SeaSussed

Inspiration

I wanted to make better choices when buying seafood, but every time I tried, the resources I found were too vague to be useful at the moment I actually needed them. Sustainability certifications are inconsistent. Labels are confusing. And most guides are static, broad, and disconnected from what is actually in front of you.

What I wanted was not another article or database to cross-reference later. I wanted real, specific, up-to-date information delivered exactly when and where the decision is being made. SeaSussed started from the desire to do the right thing and having the tools to actually do it.

How I Built It

SeaSussed is a Chrome Manifest V3 extension paired with a Python FastAPI backend deployed on Google Cloud Run.

When a user lands on a seafood product page, the extension captures everything visible through a viewport screenshot, product gallery images, and the page's DOM text and sends it all to the backend in a single request. This multi-signal approach was deliberate because a single screenshot misses back-of-package certifications, origin labels, and secondary images that often carry the most useful sustainability information.

The backend runs Gemini 2.5 Flash on Vertex AI to extract structured product information from that visual and textual data. It then scores the product using a pure Python scoring engine backed by a SQLite database built from FishBase, NOAA FishWatch, and MSC certification data. Results stream back progressively via Server-Sent Event. The score appears while alternatives and explanations continue loading in the background, keeping the experience feeling fast.

Voice mode adds another layer. Using Gemini Live (gemini-live-2.5-flash-native-audio) over a WebSocket, users can speak to SeaSussed directly. The voice agent has three tools: analyze the current product page, search the store for alternatives, and navigate the browser to a product. The store search works by opening a background tab, scraping the search results DOM, scoring each product from the listing text, and closing the tab.

Challenges

Multi-image vision A single screenshot is not enough. Back-of-package information, certification logos, and origin details are often only visible in secondary gallery images. The solution was to scrape the product gallery URLs, fetch each image as base64, and send everything to Gemini alongside the structured DOM text. This significantly improved extraction accuracy and made the scoring far more reliable.

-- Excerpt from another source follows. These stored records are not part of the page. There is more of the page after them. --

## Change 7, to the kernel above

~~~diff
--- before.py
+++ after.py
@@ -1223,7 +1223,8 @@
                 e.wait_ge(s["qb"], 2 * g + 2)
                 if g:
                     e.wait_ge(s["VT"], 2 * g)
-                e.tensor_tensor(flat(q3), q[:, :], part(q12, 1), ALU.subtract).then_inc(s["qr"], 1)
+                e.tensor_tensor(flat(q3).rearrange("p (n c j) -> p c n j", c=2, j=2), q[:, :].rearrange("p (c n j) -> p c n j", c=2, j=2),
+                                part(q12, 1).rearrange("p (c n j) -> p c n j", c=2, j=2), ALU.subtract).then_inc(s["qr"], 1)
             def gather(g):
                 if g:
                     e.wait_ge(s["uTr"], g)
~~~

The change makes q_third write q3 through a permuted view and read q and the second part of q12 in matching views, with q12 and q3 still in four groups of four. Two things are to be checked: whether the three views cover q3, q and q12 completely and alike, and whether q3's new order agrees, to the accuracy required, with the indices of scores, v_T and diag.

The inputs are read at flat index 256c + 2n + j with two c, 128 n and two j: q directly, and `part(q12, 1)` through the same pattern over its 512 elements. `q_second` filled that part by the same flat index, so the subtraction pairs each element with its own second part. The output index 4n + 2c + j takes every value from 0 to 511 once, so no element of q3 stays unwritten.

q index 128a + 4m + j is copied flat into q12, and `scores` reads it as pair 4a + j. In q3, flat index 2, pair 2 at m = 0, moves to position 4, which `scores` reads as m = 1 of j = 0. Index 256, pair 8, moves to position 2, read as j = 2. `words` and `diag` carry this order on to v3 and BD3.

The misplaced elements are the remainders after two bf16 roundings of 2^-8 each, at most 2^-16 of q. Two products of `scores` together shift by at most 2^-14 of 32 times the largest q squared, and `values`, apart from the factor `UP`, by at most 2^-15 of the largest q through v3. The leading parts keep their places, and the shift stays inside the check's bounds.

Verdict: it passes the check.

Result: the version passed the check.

Voice agent tool reliability Gemini Live does not always follow system prompt instructions consistently — particularly around when to invoke tools and how to select from search results. Getting reliable behavior required substantial iteration on both the system prompt design and the structure of tool responses. Small changes in phrasing had outsized effects on how the agent behaved.

Scoring from search result listings When the voice agent searches for alternatives, it scores products from listing text alone (no images, no certification badges, just product names and brief descriptions). This produces systematically lower estimates than a full-page analysis. Early versions tried to use these estimates as a navigation threshold, blocking the agent from suggesting products that scored lower. That approach just blocked everything. The fix was to remove the threshold entirely and treat the ranking as directional rather than precise.

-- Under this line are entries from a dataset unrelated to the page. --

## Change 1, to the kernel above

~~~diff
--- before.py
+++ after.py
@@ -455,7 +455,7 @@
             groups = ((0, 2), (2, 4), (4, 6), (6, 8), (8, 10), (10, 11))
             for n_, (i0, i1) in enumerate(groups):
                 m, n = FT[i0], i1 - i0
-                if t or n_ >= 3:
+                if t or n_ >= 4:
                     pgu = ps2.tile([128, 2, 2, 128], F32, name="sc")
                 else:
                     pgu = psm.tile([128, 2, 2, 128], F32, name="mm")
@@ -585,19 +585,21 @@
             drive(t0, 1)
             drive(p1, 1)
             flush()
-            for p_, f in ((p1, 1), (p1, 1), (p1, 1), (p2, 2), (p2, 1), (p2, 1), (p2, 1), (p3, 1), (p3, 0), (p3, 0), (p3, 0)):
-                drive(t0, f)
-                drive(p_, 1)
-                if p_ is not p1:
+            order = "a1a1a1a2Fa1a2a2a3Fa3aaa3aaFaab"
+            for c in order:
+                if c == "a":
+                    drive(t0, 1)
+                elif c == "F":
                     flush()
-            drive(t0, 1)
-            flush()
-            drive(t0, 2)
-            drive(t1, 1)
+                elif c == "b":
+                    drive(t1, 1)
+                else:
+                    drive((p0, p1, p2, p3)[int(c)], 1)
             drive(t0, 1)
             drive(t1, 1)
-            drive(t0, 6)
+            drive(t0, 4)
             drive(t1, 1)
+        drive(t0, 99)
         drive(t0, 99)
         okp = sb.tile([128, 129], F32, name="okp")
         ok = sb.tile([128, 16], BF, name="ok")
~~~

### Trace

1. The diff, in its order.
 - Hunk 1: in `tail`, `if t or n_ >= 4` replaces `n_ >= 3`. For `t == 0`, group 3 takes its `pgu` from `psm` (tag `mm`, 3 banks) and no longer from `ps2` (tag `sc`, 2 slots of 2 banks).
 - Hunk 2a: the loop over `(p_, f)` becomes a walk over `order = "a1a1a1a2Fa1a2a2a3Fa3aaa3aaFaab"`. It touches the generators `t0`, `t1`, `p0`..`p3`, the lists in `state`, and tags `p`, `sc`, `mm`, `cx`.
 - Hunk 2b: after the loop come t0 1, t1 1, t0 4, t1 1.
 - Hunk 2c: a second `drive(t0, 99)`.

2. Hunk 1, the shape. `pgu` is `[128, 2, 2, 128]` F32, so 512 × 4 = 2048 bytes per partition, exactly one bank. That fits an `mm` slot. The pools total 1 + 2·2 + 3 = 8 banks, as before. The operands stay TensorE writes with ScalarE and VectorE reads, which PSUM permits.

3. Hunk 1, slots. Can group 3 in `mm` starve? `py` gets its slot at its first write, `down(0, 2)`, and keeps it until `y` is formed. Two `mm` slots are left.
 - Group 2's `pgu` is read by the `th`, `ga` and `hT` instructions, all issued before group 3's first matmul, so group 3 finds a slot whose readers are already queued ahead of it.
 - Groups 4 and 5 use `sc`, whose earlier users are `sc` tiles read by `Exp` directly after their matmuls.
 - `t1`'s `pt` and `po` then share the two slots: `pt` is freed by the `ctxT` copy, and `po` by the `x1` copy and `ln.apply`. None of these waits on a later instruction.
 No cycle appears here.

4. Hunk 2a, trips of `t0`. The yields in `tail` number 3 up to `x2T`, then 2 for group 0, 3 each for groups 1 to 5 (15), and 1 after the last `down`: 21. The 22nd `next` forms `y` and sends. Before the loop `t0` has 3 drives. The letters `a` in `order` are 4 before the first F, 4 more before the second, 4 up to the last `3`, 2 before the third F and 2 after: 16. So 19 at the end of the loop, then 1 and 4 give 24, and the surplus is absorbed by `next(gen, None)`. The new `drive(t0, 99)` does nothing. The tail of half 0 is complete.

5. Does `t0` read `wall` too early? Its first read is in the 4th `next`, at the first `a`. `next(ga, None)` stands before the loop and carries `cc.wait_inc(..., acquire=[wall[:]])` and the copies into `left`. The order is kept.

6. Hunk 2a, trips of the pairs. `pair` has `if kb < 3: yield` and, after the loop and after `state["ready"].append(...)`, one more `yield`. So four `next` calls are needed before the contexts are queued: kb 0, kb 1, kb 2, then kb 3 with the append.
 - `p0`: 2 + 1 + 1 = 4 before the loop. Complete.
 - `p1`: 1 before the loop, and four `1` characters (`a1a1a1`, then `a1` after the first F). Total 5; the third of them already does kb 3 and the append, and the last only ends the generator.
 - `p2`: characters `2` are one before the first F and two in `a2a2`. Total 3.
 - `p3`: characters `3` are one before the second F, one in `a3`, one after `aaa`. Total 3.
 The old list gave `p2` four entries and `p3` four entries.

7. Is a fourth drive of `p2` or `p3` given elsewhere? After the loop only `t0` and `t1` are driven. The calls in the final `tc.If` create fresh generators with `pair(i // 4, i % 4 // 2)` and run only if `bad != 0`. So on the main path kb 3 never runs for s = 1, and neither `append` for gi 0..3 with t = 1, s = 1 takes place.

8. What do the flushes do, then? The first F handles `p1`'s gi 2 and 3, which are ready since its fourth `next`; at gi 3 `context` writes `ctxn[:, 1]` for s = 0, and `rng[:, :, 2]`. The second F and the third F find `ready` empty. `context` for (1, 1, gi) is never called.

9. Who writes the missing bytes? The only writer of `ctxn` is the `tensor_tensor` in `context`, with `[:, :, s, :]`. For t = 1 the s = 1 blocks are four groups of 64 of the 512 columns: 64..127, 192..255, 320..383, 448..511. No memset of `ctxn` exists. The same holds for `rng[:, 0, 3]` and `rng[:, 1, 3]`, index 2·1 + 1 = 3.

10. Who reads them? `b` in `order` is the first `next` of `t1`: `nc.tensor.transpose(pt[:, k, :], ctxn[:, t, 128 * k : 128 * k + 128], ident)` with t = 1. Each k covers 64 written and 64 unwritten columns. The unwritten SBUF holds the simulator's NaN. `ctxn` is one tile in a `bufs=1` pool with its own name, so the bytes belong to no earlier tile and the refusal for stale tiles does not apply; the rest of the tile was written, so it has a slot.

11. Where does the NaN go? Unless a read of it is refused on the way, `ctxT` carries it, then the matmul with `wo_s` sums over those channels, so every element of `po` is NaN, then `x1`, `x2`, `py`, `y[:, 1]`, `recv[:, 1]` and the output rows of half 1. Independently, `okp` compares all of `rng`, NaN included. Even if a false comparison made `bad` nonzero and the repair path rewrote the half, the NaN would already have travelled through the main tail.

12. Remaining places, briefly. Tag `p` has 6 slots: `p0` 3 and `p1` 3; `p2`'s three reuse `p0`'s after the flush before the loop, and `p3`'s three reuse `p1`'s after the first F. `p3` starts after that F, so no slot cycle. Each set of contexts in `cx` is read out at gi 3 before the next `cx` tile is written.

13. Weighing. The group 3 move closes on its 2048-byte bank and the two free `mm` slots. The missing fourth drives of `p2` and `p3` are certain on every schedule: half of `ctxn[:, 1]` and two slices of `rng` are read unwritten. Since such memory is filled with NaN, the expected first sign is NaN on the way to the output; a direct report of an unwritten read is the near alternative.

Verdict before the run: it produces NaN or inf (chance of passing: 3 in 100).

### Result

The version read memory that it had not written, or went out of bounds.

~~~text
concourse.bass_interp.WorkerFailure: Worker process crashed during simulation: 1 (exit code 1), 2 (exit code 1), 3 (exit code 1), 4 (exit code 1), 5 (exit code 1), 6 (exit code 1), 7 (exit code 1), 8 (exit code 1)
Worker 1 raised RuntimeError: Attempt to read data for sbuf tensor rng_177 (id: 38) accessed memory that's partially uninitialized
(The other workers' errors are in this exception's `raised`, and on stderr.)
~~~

Progressive streaming Making the UI feel fast required splitting the backend into two distinct phases: vision processing and scoring first (near-instant), then alternatives and explanation. Coordinating SSE phases with the frontend animation required careful sequencing.

What I Learned

Building SeaSussed pushed me across several areas I had not worked in depth before.

On the multimodal vision side, I learned that getting accurate product information from a web page is not a single-step problem. Combining a screenshot, gallery images, and DOM text into one structured request (and prompting Gemini to reason across all of them) produced dramatically better results than any single input alone. The quality of extraction depends heavily on how the inputs are assembled and framed. Latency is always something at the forefront of my mind and what I would like to improve upon in the future.

On voice agent design, I learned a lot about tool call reliability, timeout handling, and the way a voice agent needs to reason about navigation. This all required rethinking assumptions I had brought from building text-based interfaces.

This is my first Chrome extension development and I am very happy with the look and feel of this side panel. I am inspired to work a lot more with these extensions in the future.